En la actual campaña presidencial se puede ver en la práctica cómo se manifiesta el principio dialéctico taoista de que una cosa llevada a su extremo se convierte en su contrario. Hay tantos candidatos participando que dicen que la cifra llega a entre ochenta y cien, que la democracia no se ve por ningún lado, si por ella se entiende la posibilidad de que los electores escojan entre diversas propuestas la que mejor les parezca. Cien personas tratando de hacerse notorias terminan anulando los programas, las propuestas y el debate en sí mismo. Porque, además, ¿qué debate puede haber con tanto personaje para atender?

La mayoría de los candidatos son relleno, como Temístocles Ortega, Luis Carlos Leal, Juan Carlos Saldarriaga, Olimpo Espinosa, Daniel Palacios y Miguel Ángel Pinto. Otros tuvieron sus quince minutos de fama para desvanecerse en su propia trivialidad, como el empresario paisa que todo lo quería resolver dando ‘balín’, o Camilo Romero.

Esta hipertrofia de candidatos en el fondo es una debilidad de nuestra democracia. El abuso y la laxitud de los mecanismos de participación política produjeron un debilitamiento de los partidos organizados, reforzando la tendencia que viene desde tiempo atrás, resultado del caciquismo y el nepotismo. La práctica del modelo gobierno-oposición que estrenó el expresidente Virgilio Barco en la era post Frente Nacional, tampoco logró que los partidos se comportaran como tal; las leyes y reformas constitucionales posteriores no evitaron que fueran un sancocho de microempresas políticas locales y por eso los partidos hoy solo son participantes de alianzas en las que hay de todo, más que impulsores de candidatos propios.

En las elecciones de 2022, por ejemplo, solo Rodolfo Hernández participó por su propio partido. De resto eran amalgamas como el Pacto Histórico que tenía izquierda tradicional relativamente fuerte como el Partido Comunista, el Polo Democrático y Colombia Humana, junto con otras dos decenas de organizaciones como Gente en Movimiento, de Mauricio Lizcano, quien luego sería ministro de Gustavo Petro, pero antes había trabajado en la campaña de reelección de Álvaro Uribe Vélez; ahora es opositor de todos los tres presidentes anteriores a juzgar por sus vallas de campaña.

En esa campaña, Sergio Fajardo, secundado por Luis Gilberto Murillo, participó en una coalición llamada ‘Centro Esperanza’ que no logró pasar a segunda vuelta y buscó acercarse a Rodolfo Hernández. En el Equipo por Colombia, que unía la fuerza de la derecha, estuvo el Partido Conservador, que luego se unió a Rodolfo Hernández y terminó aterrizando en la coalición de gobierno de Gustavo Petro.

Las elecciones de 2022 fueron el punto de mayor inflexión en la coherencia y la ética política colombiana.
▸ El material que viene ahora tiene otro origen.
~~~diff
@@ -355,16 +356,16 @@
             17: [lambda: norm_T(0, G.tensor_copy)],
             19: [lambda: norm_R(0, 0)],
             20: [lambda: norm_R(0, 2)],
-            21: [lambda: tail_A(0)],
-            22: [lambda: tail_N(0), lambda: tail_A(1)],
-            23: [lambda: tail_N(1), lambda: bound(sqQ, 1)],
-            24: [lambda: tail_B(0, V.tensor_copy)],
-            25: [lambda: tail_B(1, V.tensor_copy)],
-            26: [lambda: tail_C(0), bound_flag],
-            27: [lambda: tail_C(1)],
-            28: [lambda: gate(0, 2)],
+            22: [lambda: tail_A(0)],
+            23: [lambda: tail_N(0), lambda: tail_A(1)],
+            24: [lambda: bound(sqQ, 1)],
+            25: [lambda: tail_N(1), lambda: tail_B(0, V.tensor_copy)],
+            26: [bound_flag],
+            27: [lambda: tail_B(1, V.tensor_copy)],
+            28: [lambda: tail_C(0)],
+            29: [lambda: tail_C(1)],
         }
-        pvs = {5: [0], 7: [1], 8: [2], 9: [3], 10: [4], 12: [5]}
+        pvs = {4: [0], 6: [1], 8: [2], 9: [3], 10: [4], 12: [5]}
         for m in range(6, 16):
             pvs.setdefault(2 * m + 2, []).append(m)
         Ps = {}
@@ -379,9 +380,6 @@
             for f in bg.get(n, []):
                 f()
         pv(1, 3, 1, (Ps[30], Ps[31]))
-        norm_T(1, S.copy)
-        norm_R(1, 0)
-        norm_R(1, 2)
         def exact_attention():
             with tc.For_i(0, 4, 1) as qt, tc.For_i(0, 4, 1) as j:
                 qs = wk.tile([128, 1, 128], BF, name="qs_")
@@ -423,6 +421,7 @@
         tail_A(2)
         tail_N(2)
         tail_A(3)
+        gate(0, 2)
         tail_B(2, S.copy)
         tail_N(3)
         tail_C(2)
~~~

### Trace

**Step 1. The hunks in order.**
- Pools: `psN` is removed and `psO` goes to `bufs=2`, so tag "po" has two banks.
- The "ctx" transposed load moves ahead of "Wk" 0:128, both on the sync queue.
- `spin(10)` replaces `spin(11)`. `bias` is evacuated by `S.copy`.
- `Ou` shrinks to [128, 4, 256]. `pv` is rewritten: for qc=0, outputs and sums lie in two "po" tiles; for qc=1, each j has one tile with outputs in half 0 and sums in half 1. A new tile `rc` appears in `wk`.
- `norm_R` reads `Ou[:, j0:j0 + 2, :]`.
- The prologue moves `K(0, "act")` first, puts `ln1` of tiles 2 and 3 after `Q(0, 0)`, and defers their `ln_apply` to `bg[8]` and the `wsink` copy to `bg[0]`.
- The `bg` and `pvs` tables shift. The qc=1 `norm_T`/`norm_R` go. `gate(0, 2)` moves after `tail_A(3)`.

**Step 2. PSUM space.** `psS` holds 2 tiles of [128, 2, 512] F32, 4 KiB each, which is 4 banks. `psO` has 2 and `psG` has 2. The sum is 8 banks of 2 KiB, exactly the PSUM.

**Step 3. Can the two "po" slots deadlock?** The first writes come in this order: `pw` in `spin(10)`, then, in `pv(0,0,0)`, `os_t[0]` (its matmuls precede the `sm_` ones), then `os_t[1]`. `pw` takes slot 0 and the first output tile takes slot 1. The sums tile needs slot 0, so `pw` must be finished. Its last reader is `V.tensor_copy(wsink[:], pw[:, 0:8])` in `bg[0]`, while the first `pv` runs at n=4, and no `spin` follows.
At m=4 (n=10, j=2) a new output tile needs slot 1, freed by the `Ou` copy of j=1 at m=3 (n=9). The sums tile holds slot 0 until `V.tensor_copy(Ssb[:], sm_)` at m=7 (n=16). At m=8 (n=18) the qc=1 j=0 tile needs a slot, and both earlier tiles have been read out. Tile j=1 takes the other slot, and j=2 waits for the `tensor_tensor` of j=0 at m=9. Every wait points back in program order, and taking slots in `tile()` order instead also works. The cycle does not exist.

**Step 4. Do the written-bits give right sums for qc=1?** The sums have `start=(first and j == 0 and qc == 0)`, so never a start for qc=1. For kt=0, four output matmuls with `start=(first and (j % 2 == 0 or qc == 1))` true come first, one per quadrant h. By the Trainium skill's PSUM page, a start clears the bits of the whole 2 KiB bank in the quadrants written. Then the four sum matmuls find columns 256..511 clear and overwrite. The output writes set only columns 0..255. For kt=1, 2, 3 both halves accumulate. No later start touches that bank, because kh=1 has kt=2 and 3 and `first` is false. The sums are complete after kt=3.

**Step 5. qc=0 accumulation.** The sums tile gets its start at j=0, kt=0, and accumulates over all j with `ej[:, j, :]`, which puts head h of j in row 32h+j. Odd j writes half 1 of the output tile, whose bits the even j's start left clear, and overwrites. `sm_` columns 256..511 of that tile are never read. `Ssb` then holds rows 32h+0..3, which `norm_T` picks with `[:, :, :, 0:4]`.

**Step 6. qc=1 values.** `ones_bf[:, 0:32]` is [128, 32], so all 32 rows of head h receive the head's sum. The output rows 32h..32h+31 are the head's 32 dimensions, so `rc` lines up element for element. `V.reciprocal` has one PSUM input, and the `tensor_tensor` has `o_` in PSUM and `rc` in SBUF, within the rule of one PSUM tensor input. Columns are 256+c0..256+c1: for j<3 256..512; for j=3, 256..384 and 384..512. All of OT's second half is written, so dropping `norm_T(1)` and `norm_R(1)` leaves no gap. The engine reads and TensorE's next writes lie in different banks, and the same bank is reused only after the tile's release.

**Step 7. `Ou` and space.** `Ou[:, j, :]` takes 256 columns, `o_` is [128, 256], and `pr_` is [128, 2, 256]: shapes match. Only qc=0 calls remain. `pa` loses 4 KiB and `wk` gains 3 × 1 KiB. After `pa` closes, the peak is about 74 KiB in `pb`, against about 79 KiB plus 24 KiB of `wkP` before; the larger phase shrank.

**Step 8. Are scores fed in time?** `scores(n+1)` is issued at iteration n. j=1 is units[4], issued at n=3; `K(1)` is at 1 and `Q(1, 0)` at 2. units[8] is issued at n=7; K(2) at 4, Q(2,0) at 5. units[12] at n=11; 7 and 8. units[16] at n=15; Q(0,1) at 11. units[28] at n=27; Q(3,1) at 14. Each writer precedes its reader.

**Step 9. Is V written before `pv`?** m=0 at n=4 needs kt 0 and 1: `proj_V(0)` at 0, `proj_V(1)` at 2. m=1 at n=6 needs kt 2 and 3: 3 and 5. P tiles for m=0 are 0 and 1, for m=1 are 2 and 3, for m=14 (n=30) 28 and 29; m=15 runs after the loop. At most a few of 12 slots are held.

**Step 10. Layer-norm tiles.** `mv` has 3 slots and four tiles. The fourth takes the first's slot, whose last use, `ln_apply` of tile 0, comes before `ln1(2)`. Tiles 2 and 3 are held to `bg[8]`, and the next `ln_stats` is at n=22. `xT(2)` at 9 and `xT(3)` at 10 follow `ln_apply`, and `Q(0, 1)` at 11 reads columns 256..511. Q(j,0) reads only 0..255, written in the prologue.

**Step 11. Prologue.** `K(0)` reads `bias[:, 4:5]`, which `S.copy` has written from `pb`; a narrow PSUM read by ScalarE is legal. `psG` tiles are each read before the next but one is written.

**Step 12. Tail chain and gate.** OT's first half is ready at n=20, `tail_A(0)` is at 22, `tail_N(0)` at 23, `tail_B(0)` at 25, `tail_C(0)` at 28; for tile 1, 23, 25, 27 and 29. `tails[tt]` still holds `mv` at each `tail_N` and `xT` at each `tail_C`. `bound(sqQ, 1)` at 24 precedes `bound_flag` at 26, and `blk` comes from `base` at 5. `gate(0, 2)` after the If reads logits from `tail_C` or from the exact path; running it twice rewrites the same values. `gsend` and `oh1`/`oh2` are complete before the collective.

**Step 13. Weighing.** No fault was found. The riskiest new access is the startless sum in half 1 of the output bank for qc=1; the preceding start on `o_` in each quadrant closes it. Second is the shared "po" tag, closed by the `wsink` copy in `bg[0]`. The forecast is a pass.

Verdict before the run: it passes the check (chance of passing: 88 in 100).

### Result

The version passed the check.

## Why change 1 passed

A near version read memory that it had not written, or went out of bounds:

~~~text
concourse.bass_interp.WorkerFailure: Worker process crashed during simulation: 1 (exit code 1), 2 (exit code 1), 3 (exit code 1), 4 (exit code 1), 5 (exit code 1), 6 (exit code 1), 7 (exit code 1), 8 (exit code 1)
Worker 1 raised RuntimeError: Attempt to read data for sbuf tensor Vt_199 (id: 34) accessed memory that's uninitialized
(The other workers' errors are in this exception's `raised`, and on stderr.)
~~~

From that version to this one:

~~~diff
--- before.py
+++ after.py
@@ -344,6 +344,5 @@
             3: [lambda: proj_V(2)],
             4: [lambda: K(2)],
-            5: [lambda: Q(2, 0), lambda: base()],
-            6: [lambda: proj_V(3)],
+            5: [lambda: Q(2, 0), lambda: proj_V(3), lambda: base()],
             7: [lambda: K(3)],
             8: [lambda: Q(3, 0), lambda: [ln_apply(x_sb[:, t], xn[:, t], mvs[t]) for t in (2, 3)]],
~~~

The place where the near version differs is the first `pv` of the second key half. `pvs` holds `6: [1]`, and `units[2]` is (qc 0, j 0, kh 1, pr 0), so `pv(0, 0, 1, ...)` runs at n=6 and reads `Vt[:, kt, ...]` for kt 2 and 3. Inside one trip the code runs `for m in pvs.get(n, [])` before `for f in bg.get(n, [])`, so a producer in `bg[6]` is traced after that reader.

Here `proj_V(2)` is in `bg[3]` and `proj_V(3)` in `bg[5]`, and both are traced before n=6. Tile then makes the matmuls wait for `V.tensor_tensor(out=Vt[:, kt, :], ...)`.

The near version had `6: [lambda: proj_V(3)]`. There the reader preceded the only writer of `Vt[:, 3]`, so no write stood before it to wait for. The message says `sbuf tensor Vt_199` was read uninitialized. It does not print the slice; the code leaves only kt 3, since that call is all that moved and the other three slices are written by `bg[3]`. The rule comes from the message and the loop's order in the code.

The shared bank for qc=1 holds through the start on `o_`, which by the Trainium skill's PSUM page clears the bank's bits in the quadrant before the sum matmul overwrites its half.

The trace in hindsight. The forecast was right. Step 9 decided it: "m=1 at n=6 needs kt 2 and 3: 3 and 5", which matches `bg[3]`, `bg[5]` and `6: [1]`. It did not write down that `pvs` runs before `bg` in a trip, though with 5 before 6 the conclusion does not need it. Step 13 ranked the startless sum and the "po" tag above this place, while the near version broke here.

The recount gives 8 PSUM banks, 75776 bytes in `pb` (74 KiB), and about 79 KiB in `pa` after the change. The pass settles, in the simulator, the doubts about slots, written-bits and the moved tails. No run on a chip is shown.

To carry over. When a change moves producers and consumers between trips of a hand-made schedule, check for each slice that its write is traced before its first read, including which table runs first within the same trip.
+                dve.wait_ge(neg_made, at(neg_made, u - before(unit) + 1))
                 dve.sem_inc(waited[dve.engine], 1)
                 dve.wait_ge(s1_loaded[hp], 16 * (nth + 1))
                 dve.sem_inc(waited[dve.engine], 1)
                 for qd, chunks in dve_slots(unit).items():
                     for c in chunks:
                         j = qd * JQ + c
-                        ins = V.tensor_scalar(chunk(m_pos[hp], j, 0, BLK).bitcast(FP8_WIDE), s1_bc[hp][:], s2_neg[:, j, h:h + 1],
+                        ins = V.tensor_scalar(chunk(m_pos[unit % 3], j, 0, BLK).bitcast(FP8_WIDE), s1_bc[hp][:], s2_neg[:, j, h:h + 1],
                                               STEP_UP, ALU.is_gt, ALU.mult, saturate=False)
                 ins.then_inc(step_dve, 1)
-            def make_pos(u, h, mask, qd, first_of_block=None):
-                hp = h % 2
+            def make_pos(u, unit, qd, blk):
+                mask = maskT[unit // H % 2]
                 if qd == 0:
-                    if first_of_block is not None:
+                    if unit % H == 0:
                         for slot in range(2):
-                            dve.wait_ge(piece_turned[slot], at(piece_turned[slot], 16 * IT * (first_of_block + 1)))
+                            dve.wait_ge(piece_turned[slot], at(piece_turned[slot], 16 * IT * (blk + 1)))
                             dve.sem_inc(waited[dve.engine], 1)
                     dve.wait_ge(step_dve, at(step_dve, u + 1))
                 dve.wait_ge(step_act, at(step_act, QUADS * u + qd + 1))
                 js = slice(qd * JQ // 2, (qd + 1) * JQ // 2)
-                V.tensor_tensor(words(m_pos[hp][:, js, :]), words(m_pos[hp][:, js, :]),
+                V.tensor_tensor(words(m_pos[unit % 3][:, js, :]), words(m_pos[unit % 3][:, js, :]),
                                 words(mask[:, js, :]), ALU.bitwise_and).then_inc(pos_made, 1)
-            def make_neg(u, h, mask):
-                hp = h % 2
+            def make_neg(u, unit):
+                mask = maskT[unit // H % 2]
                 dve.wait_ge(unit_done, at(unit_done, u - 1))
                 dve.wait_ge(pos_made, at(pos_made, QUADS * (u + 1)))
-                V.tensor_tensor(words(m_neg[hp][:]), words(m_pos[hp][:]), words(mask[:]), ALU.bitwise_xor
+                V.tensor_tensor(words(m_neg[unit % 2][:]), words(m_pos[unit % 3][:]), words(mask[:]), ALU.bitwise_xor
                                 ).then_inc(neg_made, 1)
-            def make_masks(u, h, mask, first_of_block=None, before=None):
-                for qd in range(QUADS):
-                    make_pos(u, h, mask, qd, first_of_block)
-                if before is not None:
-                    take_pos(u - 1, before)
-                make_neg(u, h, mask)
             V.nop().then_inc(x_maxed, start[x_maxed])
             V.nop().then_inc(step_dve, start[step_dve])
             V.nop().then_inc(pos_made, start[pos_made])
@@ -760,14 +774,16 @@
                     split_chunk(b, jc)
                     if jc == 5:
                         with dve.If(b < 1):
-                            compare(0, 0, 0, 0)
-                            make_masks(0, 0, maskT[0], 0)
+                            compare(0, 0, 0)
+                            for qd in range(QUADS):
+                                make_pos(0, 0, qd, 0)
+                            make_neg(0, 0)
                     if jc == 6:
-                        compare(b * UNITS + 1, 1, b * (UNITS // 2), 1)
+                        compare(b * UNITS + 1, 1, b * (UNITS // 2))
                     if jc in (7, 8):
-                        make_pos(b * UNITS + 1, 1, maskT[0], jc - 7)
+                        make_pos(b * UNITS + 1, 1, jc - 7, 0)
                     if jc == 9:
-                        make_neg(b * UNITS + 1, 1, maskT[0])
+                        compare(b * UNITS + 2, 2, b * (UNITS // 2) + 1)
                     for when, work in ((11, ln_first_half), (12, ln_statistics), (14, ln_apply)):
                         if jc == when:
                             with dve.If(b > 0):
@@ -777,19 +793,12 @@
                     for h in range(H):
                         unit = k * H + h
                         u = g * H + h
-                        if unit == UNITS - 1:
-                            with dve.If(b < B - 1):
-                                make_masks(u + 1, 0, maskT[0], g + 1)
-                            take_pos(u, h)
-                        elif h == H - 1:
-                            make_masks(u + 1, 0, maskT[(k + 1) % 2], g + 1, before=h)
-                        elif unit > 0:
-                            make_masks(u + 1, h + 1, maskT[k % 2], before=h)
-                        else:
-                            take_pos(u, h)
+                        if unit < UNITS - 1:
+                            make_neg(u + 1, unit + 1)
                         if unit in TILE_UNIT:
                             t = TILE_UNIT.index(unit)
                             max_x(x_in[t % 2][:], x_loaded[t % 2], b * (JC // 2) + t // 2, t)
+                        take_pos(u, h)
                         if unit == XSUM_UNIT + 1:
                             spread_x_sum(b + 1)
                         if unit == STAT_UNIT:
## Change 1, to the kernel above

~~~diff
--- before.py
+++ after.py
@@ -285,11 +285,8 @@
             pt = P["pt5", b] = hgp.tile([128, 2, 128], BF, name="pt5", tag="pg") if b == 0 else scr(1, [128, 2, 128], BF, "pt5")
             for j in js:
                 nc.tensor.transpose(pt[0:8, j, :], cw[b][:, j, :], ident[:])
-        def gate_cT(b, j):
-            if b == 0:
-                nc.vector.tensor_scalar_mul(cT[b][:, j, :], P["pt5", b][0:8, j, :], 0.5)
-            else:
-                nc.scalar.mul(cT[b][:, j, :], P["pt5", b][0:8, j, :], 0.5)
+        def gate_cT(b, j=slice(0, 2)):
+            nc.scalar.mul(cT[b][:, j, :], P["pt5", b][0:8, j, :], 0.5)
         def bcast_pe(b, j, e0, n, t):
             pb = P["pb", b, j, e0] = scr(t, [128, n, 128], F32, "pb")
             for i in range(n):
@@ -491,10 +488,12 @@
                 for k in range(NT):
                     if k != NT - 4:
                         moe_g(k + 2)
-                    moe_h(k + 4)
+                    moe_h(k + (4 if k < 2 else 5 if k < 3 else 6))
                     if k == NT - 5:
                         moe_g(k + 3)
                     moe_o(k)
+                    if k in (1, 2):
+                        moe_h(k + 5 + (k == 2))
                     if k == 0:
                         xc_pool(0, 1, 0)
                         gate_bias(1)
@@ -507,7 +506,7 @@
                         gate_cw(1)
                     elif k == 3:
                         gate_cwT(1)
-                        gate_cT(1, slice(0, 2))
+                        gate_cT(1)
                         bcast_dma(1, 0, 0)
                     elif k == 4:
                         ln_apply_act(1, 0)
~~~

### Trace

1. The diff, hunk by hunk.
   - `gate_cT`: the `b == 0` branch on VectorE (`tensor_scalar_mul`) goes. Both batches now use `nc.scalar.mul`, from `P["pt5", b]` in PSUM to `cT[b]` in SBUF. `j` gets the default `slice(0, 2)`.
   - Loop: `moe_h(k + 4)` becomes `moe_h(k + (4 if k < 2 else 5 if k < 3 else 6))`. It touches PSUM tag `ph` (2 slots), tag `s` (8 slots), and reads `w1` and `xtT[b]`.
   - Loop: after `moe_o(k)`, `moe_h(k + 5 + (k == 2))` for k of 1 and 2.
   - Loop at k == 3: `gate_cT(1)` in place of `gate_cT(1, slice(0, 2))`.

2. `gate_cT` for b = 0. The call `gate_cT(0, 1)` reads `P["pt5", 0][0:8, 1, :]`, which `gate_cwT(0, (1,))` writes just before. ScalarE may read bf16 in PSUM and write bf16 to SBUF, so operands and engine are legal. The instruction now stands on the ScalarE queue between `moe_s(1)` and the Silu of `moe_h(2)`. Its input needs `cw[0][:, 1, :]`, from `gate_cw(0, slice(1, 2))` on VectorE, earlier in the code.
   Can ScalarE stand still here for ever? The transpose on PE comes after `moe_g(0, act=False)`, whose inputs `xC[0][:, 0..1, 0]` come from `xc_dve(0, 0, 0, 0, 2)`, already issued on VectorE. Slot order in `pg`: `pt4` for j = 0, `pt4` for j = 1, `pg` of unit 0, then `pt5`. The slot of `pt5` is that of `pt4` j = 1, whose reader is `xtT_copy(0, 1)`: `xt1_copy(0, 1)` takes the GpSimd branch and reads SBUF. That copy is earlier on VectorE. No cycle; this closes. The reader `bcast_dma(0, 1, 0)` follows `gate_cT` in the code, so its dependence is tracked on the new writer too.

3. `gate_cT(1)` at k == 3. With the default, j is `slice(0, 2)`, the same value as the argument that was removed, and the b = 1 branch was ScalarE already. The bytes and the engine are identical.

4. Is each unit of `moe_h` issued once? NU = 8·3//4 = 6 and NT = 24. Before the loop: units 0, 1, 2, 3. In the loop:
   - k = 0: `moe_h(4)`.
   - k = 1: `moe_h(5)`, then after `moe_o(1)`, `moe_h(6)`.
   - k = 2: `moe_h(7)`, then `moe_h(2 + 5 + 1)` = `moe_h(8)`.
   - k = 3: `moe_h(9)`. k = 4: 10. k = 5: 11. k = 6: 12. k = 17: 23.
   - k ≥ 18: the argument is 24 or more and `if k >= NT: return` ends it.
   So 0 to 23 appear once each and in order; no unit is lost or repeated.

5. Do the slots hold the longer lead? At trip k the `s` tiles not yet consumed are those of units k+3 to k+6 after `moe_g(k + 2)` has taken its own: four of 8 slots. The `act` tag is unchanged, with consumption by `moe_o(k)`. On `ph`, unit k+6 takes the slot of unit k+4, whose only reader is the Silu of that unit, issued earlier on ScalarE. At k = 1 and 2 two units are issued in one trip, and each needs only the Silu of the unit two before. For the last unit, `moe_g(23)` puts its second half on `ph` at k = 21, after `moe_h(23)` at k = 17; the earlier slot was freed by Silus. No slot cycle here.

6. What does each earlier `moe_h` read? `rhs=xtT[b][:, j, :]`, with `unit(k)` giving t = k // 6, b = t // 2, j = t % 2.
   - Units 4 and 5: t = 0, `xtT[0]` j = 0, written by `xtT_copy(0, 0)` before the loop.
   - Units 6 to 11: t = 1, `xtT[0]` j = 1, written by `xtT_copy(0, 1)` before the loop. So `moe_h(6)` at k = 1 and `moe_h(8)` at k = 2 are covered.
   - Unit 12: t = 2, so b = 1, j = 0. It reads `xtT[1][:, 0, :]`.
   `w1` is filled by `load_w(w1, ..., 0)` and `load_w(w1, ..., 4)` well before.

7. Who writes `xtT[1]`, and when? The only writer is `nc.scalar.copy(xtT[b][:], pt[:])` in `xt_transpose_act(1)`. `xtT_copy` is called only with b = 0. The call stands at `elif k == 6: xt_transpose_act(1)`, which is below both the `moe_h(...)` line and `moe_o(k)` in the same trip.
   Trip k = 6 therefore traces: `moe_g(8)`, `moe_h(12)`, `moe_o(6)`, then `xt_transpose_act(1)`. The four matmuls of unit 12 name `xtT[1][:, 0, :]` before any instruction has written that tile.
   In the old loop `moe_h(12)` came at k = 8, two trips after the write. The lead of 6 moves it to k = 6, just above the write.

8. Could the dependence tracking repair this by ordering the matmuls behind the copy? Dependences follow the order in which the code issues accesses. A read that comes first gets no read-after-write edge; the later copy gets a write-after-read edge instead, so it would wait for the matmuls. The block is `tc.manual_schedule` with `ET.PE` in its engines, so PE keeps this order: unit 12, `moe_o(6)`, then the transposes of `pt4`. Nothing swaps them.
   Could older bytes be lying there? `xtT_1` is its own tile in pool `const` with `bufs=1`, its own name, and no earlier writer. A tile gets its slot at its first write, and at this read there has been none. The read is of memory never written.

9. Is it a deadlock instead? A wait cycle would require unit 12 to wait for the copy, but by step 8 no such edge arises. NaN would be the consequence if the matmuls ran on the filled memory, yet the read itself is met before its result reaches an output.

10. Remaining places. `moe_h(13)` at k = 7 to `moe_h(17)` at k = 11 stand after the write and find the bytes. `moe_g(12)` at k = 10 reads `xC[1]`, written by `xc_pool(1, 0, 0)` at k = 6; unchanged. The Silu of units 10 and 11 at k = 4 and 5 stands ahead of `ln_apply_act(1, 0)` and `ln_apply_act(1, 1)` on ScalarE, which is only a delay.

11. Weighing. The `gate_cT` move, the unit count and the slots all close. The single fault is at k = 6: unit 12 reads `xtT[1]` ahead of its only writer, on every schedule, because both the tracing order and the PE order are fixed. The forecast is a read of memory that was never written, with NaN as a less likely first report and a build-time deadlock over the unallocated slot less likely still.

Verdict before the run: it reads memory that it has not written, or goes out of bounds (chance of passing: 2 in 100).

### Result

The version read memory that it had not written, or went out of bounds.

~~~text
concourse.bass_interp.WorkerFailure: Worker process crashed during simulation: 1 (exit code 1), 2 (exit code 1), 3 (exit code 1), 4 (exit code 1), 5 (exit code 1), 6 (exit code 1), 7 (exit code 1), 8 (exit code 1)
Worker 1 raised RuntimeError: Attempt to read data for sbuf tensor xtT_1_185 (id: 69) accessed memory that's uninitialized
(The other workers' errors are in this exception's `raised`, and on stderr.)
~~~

Ya sea con la excusa de buscar la concordia para cogobernar, o la defensa de ‘el proyecto’, tanto partidos como las múltiples formas de hacerse parte de una elección presidencial que tiene la ley, llevaron a situaciones risibles en una democracia fuerte y organizada.

El proceso electoral por el que estamos pasando no es sino el ruido incrementado, literalmente, la algarabía. Pocos están haciendo un esfuerzo propio para que sus votantes potenciales sepan cuál es el programa que los inspira.

En este momento, salvo foros organizados por actores externos como medios de comunicación, gremios y universidades, solo el Centro Democrático muestra un ejercicio de debate interno con base en temas que sus precandidatos deben explicar en una perspectiva como partido. No pasa lo mismo en organizaciones en las que uno esperaría ese tipo de acción política dado su discurso. Lo que sí hay es mucho conciliábulo y ‘cónclaves’.

Exceso de democracia aparente, flacidez democrática en la realidad.